On Tue, May 11, 2010 at 5:44 PM, Laurence Rowe <l at lrowe.co.uk> wrote:

> I think this means that you are storing all of your data in a single
> persistent object, the database root PersistentMapping. You need to
> break up your data into persistent objects (instances of objects that
> inherit from persistent.Persistent) for the ZODB to have a chance of
> performing memory mapping.
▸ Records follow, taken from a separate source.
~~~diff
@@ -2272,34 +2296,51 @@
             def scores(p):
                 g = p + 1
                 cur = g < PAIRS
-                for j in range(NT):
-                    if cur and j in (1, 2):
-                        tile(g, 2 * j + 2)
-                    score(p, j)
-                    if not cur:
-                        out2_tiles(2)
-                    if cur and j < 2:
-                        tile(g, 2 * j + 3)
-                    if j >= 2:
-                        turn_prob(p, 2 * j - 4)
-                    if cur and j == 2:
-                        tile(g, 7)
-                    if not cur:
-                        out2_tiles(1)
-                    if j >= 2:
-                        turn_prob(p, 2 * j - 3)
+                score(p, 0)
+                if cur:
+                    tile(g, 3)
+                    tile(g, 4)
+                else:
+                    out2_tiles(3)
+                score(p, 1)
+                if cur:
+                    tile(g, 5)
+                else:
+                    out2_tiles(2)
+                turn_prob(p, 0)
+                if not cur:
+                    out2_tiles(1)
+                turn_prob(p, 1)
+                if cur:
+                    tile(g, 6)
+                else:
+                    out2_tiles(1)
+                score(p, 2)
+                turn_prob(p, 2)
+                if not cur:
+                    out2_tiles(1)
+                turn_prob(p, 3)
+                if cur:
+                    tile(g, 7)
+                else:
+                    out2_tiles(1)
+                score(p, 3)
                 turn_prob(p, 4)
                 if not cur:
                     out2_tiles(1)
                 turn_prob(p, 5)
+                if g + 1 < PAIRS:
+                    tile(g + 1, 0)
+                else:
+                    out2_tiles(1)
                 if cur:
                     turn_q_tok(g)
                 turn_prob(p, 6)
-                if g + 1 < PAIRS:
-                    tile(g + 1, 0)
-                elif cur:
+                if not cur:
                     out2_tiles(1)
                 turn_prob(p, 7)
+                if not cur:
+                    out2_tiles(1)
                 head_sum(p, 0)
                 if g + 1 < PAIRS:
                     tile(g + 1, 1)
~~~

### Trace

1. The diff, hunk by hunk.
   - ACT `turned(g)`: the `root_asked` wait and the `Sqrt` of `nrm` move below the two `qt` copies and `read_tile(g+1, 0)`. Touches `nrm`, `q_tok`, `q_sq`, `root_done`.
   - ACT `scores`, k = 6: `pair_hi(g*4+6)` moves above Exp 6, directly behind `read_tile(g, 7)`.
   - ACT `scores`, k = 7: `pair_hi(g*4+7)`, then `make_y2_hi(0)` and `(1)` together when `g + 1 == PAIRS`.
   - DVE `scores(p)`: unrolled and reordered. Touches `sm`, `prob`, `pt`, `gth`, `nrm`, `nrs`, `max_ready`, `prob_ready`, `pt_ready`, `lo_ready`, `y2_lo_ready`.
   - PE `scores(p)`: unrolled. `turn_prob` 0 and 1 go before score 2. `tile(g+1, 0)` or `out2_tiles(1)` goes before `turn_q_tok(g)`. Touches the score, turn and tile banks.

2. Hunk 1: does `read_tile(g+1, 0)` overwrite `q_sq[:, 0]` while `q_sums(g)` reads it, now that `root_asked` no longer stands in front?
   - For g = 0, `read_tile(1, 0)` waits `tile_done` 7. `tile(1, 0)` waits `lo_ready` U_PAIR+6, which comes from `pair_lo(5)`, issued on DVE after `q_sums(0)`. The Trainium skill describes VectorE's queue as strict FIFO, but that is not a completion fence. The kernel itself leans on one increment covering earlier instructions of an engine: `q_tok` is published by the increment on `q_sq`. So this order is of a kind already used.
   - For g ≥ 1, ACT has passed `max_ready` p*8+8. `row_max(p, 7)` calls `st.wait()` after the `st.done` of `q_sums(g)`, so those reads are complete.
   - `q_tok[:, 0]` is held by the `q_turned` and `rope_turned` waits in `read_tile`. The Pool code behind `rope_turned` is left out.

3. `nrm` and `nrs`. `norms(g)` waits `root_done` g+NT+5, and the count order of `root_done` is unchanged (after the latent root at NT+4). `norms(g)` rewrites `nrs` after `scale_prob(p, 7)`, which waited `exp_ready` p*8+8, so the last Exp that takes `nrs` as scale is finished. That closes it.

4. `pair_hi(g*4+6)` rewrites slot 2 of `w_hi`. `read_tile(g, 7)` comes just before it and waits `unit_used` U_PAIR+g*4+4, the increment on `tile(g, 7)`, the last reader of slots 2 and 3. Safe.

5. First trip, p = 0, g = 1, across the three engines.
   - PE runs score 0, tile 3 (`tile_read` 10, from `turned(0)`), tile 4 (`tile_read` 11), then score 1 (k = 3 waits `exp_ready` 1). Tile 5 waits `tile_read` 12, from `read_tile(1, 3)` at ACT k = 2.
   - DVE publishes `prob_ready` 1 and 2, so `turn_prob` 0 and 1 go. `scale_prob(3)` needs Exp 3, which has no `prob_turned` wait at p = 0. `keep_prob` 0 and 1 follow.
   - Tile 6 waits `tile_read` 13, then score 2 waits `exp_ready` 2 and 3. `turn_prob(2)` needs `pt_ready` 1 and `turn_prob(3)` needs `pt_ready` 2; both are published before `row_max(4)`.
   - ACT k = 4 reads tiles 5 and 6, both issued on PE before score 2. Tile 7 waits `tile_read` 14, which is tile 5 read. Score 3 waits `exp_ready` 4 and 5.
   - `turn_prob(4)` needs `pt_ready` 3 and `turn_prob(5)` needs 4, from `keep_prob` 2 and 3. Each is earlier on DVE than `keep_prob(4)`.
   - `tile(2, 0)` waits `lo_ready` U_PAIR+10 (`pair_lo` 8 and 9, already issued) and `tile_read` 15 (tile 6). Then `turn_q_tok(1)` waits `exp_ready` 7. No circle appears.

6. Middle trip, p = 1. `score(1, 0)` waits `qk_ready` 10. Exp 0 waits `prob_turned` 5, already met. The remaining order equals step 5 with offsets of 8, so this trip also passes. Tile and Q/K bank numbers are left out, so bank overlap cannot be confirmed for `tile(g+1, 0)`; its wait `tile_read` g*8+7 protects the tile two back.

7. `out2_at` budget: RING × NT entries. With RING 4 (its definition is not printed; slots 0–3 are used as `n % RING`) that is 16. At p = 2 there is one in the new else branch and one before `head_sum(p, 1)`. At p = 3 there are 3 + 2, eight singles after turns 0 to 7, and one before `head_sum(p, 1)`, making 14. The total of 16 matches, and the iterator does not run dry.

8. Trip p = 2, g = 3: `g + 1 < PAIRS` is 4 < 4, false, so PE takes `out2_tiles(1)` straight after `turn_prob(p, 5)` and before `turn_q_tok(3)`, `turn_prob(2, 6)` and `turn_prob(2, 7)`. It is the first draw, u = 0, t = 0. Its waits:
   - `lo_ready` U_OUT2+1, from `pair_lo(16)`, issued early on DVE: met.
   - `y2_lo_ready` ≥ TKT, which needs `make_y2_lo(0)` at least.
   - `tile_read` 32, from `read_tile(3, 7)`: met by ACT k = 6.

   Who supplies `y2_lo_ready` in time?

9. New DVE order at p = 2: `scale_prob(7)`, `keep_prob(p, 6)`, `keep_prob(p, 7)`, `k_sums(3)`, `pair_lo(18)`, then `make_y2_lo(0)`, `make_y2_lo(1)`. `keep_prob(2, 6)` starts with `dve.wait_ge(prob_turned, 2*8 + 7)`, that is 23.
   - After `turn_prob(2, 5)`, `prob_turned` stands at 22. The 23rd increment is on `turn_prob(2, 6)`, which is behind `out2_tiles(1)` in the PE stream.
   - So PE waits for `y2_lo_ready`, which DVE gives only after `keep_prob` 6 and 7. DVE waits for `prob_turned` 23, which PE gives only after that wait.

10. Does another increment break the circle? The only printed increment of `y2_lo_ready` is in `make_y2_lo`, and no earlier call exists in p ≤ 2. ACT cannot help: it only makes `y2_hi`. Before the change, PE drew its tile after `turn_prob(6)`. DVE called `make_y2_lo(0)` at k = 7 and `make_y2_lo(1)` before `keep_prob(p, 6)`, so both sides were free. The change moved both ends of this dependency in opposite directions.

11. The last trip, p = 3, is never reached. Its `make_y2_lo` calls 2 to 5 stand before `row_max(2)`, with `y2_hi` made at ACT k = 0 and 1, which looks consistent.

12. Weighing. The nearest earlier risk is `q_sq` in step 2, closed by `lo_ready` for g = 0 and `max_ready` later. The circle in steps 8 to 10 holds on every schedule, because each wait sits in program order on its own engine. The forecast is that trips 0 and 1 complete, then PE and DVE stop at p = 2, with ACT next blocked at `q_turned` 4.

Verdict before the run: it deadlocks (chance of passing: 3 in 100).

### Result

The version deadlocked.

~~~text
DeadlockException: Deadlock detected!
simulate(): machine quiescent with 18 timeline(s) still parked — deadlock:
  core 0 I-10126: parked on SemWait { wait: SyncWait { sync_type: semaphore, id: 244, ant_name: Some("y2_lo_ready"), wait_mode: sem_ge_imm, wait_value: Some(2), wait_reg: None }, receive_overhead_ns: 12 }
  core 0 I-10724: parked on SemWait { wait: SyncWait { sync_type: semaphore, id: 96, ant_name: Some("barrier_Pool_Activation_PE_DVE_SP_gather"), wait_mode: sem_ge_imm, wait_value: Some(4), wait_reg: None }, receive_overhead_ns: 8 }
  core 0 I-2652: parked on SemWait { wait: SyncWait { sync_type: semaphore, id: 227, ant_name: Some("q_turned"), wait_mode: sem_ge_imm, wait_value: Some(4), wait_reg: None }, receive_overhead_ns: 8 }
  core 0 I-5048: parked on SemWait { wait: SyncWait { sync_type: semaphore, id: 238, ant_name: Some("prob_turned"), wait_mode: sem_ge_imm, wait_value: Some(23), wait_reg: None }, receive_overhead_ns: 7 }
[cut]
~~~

You want to do something like:
>
> import transaction
> from ZODB import FileStorage, DB
> from BTrees.LOBTree import BTree, TreeSet
> storage = FileStorage.FileStorage('/tmp/test-filestorage.fs')
> db = DB(storage)
> conn = db.open()
> root = conn.root()
> transaction.begin()
> index = root['index'] = BTree()
> values = index[1] = TreeSet()
> values.add(42)
> transaction.commit()
>
> You should probably read:
> http://www.zodb.org/documentation/guide/modules.html#btrees-package.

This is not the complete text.